LazyDiT: Lazy Learning for the Acceleration of Diffusion Transformers

Authors

  • Xuan Shen Northeastern University
  • Zhao Song Adobe Research
  • Yufa Zhou University of Pennsylvania
  • Bo Chen Middle Tennessee State University
  • Yanyu Li Northeastern University
  • Yifan Gong Northeastern University
  • Kai Zhang Adobe Research
  • Hao Tan Adobe Research
  • Jason Kuen Adobe Research
  • Henghui Ding Fudan University
  • Zhihao Shu University of Georgia
  • Wei Niu University of Georgia
  • Pu Zhao Northeastern University
  • Yanzhi Wang Northeastern University
  • Jiuxiang Gu Adobe Research

DOI:

https://doi.org/10.1609/aaai.v39i19.34248

Abstract

Diffusion Transformers have emerged as the preeminent models for a wide array of generative tasks, demonstrating superior performance and efficacy across various applications. The promising results come at the cost of slow inference, as each denoising step requires running the whole transformer model with a large amount of parameters. In this paper, we show that performing the full computation of the model at each diffusion step is unnecessary, as some computations can be skipped by lazily reusing the results of previous steps. Furthermore, we show that the lower bound of similarity between outputs at consecutive steps is notably high, and this similarity can be linearly approximated using the inputs.
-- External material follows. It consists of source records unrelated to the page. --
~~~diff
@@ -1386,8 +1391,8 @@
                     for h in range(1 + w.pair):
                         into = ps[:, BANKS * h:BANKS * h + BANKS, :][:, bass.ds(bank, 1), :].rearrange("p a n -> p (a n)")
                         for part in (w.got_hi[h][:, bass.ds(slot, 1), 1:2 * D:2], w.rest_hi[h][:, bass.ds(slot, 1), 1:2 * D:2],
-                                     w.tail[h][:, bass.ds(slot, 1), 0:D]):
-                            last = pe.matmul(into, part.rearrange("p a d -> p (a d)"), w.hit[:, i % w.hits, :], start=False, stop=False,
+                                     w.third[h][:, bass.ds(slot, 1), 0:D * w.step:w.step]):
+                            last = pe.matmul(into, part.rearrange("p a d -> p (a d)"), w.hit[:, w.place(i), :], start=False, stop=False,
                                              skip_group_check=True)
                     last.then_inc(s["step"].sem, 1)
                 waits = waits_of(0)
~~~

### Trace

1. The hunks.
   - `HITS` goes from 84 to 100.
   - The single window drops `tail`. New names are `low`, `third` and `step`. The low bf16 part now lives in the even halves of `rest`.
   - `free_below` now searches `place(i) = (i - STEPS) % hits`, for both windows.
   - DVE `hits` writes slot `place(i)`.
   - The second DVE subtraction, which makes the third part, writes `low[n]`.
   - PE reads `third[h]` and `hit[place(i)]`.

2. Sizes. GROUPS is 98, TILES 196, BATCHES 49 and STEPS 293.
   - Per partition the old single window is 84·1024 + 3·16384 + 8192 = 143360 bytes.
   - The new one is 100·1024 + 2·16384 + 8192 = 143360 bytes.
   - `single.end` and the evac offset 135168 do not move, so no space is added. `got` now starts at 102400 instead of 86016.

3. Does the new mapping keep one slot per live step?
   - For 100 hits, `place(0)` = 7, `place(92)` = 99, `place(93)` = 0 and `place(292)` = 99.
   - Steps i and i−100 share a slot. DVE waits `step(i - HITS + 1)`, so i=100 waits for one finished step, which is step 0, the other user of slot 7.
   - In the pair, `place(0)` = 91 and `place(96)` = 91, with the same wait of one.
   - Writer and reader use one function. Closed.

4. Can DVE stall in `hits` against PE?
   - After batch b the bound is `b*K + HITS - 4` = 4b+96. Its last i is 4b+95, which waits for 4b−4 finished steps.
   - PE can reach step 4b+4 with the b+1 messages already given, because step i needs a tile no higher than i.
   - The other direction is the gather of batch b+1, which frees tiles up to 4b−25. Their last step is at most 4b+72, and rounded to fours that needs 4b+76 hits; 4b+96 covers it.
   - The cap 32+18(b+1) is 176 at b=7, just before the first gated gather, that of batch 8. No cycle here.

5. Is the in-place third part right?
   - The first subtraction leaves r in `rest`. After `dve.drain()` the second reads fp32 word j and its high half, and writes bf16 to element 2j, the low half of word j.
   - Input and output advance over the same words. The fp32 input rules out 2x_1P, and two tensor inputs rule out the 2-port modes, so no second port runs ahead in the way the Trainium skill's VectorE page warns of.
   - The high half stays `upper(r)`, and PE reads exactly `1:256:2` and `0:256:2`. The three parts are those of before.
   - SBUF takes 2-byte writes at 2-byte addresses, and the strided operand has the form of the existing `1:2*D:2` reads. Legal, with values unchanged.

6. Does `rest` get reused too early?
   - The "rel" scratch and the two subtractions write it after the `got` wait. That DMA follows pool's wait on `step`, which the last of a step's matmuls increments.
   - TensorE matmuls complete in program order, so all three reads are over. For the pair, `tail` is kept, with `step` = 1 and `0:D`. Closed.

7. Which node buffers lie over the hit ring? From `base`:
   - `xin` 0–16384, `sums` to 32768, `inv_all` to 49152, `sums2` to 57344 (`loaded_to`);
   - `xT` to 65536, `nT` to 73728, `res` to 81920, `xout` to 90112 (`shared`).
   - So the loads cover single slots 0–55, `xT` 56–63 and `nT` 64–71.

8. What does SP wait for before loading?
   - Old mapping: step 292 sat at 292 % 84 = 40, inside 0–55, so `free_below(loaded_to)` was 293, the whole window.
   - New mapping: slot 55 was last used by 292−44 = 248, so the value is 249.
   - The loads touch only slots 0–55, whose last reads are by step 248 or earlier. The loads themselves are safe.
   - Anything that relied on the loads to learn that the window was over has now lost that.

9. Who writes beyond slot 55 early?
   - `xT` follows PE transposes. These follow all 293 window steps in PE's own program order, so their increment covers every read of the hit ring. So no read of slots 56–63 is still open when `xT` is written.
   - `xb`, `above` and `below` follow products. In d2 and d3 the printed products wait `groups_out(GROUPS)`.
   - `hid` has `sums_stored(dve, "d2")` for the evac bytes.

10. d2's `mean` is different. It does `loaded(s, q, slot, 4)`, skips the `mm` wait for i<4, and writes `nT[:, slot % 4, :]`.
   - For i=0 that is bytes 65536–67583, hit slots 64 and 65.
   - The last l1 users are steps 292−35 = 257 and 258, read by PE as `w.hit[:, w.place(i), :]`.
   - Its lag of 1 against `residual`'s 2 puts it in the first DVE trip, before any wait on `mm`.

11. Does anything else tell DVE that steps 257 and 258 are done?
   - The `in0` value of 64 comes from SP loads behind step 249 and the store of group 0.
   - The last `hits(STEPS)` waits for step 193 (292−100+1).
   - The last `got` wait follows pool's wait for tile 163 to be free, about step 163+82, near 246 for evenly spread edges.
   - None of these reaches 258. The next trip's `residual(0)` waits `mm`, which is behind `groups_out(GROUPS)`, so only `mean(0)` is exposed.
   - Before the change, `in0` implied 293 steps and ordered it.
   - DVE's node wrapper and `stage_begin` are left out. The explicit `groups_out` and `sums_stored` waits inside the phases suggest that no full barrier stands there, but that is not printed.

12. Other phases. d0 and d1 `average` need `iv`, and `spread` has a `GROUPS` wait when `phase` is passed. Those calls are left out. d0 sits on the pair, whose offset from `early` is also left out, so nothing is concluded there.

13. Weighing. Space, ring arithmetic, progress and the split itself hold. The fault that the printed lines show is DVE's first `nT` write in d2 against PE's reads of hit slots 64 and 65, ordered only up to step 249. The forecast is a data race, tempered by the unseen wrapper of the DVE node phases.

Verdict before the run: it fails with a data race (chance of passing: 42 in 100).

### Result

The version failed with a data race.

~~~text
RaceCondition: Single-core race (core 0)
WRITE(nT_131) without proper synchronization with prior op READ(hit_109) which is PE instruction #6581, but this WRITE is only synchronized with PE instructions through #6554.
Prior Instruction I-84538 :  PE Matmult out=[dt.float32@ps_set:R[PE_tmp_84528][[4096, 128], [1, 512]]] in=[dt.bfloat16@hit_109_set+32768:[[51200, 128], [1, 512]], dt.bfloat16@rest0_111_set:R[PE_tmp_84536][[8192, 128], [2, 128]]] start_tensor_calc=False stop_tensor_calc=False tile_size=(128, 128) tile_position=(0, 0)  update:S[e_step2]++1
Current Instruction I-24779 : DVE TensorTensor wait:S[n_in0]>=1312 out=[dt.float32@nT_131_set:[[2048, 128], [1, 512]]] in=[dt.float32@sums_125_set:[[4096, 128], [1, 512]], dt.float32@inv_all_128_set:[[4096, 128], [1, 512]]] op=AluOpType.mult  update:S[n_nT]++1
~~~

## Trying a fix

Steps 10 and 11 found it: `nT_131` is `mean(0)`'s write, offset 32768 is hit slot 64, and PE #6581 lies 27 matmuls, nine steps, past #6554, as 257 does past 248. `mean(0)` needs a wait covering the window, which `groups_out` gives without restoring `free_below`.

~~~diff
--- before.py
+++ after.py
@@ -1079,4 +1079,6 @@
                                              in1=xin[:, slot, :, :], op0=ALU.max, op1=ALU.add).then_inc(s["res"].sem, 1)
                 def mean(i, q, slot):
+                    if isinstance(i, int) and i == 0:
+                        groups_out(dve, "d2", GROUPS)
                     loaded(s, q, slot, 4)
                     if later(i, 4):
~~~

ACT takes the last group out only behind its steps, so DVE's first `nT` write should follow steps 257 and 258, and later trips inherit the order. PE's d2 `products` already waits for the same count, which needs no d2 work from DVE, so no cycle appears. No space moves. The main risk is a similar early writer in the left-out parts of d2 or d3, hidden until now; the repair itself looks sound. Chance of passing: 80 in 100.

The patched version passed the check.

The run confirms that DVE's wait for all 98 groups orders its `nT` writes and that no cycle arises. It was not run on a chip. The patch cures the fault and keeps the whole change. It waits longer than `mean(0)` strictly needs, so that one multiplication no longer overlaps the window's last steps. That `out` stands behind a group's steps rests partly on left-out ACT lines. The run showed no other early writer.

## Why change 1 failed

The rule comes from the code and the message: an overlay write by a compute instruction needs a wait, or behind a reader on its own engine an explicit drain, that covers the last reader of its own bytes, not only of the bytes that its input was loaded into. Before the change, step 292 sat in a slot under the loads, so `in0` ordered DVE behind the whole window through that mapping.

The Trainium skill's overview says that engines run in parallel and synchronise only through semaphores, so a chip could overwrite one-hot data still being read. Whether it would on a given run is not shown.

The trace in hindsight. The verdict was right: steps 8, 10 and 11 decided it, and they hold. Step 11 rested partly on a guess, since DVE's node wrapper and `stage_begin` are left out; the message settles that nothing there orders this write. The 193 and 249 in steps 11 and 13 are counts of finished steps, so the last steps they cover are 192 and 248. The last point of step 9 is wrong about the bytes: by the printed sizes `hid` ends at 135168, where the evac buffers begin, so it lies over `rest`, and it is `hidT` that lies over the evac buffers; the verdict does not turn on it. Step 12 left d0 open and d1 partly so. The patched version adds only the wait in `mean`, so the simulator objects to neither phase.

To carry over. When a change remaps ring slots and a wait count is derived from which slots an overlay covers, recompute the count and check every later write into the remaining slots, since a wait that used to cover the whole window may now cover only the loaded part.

To verify our demonstrations, we propose the **LazyDiT**, a lazy learning framework that efficiently leverages cached results from earlier steps to skip redundant computations. Specifically, we incorporate lazy learning layers into the model, effectively trained to maximize laziness, enabling dynamic skipping of redundant computations. Experimental results show that LazyDiT outperforms the DDIM sampler across multiple diffusion transformer models at various resolutions. Furthermore, we implement our method on mobile devices, achieving better performance than DDIM with similar latency.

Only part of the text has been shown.